▶ _What the task requires_:
Among the entries that follow, how many lines contain the word "vector"? Give the number alone.

Data items:

*** Block opens ***

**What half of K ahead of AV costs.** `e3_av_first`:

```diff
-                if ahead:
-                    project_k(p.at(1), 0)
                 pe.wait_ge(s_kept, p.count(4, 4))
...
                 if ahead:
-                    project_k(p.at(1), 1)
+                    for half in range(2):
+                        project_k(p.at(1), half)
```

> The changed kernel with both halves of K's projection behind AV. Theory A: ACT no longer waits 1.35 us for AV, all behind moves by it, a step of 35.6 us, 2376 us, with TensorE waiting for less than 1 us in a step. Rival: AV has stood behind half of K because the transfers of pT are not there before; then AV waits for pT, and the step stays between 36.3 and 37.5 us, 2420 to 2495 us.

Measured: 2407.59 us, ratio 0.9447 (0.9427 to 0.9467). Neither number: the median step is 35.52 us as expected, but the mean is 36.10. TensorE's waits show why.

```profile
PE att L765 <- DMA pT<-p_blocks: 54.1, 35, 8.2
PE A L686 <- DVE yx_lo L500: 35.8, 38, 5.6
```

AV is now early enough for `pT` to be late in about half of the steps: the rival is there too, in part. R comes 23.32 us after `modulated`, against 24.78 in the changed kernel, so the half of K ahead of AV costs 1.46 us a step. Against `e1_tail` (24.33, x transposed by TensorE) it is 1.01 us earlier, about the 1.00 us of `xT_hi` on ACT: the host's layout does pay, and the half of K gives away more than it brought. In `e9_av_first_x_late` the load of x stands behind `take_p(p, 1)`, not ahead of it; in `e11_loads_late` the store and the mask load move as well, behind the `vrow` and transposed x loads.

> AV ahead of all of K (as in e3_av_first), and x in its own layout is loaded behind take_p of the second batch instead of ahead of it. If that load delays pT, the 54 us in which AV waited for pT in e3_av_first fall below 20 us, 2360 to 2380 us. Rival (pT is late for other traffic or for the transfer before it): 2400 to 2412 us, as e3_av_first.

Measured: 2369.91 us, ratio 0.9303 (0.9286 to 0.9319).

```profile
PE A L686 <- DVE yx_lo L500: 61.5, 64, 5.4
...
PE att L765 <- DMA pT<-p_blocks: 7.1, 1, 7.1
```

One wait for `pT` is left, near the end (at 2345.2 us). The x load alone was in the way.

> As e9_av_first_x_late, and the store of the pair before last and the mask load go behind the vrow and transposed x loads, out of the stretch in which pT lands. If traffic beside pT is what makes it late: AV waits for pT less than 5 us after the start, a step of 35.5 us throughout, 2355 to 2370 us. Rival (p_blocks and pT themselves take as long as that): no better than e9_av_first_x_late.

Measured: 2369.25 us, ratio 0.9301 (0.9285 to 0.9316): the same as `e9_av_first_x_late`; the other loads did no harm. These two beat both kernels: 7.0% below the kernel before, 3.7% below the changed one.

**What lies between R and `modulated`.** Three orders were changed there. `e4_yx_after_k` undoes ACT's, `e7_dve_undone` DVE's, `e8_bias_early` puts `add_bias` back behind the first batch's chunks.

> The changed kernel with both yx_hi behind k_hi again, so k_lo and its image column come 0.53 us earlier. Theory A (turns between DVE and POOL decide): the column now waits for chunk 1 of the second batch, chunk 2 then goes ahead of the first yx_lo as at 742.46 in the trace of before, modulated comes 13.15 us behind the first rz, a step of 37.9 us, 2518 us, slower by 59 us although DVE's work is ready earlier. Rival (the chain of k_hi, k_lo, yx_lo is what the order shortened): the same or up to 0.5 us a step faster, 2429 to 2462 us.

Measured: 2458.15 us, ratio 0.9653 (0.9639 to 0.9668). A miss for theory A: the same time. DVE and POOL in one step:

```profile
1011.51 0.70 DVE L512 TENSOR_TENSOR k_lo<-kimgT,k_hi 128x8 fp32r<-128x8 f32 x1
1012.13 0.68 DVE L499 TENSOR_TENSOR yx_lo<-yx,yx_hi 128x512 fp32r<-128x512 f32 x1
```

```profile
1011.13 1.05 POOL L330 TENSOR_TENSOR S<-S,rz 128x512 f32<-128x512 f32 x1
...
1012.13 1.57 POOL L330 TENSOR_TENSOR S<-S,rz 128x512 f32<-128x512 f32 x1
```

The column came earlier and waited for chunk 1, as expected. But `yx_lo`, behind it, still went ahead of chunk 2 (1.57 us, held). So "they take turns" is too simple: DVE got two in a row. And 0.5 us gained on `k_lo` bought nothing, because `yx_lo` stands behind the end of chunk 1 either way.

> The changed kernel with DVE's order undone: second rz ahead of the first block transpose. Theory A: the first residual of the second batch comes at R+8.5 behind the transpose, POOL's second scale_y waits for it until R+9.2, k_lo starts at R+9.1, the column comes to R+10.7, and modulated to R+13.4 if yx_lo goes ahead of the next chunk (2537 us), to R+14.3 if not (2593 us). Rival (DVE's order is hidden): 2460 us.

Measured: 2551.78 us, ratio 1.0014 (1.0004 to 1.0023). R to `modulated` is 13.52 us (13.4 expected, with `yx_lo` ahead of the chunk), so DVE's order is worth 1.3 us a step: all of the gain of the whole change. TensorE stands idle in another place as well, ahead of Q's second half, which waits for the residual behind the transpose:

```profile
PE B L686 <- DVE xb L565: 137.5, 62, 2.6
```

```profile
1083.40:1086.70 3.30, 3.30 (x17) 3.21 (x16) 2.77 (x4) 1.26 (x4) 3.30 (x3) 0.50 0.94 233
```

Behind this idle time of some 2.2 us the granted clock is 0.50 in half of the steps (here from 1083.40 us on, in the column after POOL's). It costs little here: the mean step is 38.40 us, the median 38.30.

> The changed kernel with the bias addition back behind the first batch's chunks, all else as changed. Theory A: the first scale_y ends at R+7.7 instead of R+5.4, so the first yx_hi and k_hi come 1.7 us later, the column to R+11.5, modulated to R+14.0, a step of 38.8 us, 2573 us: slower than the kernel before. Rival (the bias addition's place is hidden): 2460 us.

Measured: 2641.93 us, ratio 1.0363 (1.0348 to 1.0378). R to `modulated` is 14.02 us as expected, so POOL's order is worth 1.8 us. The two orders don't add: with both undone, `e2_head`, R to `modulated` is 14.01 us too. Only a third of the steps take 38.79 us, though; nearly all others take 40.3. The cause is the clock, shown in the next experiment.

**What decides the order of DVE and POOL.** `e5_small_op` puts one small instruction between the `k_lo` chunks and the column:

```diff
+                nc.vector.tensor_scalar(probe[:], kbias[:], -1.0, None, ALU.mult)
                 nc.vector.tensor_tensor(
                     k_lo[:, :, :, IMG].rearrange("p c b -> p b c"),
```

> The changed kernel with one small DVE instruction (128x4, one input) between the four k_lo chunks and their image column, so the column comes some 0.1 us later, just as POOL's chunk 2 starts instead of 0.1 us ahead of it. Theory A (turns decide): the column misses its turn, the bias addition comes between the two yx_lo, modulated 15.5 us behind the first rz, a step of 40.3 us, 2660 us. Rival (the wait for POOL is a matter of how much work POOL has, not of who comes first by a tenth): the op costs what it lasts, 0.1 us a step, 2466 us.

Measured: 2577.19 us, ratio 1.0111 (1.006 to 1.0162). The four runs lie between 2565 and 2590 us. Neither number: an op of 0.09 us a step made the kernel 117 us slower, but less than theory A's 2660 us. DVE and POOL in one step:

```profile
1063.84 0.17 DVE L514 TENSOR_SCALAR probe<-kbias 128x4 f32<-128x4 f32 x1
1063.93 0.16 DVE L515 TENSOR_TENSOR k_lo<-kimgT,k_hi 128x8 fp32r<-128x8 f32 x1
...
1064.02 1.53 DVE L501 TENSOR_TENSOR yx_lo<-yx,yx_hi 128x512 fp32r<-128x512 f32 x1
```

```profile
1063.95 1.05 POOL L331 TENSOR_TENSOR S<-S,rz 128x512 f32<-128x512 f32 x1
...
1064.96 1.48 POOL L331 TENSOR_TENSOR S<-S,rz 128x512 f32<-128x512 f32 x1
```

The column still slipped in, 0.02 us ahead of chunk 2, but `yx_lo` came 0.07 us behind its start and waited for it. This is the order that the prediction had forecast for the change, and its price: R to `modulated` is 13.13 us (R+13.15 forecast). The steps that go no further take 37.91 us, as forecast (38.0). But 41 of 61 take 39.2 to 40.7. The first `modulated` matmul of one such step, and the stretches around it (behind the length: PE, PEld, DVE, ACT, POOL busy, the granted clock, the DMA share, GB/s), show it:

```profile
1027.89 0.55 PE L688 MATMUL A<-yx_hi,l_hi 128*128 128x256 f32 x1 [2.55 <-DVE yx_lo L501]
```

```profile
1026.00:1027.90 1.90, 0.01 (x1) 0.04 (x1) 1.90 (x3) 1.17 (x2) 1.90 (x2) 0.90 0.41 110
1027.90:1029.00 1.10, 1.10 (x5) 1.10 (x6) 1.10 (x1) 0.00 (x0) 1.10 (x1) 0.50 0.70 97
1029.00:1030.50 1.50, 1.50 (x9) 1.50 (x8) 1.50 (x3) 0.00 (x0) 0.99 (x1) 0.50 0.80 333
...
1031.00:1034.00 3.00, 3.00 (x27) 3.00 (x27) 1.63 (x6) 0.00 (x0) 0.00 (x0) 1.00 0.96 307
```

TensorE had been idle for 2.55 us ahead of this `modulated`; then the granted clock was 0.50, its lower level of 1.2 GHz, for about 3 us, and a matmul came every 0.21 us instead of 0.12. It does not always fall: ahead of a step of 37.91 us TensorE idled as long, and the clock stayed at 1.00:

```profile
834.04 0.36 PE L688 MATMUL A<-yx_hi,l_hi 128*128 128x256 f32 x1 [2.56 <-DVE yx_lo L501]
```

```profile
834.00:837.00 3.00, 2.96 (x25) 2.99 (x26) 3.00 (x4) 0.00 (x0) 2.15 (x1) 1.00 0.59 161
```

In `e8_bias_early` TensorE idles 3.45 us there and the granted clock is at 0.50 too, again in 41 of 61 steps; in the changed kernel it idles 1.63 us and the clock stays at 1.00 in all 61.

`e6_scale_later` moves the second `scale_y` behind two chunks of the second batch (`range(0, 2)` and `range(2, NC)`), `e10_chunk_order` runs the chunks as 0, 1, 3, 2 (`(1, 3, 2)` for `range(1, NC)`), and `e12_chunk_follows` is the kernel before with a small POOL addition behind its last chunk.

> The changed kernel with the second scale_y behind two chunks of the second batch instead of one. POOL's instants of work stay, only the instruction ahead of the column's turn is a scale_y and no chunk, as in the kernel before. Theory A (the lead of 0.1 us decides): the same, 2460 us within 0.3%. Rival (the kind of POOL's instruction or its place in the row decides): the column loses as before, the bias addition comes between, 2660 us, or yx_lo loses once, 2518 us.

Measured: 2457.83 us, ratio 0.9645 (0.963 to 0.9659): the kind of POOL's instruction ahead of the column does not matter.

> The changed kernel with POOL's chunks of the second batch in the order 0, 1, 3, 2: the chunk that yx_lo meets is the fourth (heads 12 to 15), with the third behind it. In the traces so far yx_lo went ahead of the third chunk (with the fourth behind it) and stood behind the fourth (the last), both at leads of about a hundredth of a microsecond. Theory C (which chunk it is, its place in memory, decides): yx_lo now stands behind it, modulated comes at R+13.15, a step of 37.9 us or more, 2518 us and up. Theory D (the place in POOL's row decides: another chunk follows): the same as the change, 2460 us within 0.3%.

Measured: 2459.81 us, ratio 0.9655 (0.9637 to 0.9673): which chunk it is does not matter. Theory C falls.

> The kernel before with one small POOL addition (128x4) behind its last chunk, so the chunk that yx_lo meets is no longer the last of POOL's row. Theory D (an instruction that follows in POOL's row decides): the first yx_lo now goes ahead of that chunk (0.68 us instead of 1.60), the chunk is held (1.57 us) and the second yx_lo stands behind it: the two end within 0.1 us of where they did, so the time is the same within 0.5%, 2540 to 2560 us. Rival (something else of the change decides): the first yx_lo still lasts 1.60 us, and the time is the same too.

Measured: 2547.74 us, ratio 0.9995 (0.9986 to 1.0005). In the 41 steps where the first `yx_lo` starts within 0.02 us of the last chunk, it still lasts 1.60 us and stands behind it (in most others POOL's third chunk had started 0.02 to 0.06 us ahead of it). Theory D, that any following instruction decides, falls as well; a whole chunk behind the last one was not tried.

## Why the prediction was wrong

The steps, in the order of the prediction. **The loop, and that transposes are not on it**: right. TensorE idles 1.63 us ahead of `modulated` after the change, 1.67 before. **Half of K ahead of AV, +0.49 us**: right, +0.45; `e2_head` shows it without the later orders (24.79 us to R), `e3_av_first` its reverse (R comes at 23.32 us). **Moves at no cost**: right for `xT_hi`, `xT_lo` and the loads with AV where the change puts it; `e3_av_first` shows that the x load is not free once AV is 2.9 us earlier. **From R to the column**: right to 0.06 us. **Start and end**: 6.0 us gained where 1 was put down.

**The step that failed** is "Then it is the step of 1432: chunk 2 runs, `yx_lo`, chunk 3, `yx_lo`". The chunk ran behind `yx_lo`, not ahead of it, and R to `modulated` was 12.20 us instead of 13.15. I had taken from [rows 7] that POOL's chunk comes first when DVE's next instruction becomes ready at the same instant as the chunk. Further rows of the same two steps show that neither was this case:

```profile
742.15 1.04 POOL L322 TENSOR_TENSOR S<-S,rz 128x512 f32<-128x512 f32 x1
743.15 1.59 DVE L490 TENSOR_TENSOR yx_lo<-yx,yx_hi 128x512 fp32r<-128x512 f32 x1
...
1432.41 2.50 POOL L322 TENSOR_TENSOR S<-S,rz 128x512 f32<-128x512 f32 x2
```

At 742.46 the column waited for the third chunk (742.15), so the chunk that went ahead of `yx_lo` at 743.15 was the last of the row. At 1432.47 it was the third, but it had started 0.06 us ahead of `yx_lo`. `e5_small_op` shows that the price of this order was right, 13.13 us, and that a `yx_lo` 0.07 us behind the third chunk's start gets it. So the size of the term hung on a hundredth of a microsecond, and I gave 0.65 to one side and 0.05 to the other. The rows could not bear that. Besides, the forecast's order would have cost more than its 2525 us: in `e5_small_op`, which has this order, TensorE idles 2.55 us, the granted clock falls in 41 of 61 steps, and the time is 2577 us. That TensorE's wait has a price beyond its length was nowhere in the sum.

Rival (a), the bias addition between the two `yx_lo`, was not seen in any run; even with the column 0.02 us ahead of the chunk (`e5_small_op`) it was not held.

*** Block closes ***

▶ _Exercise answer_:
2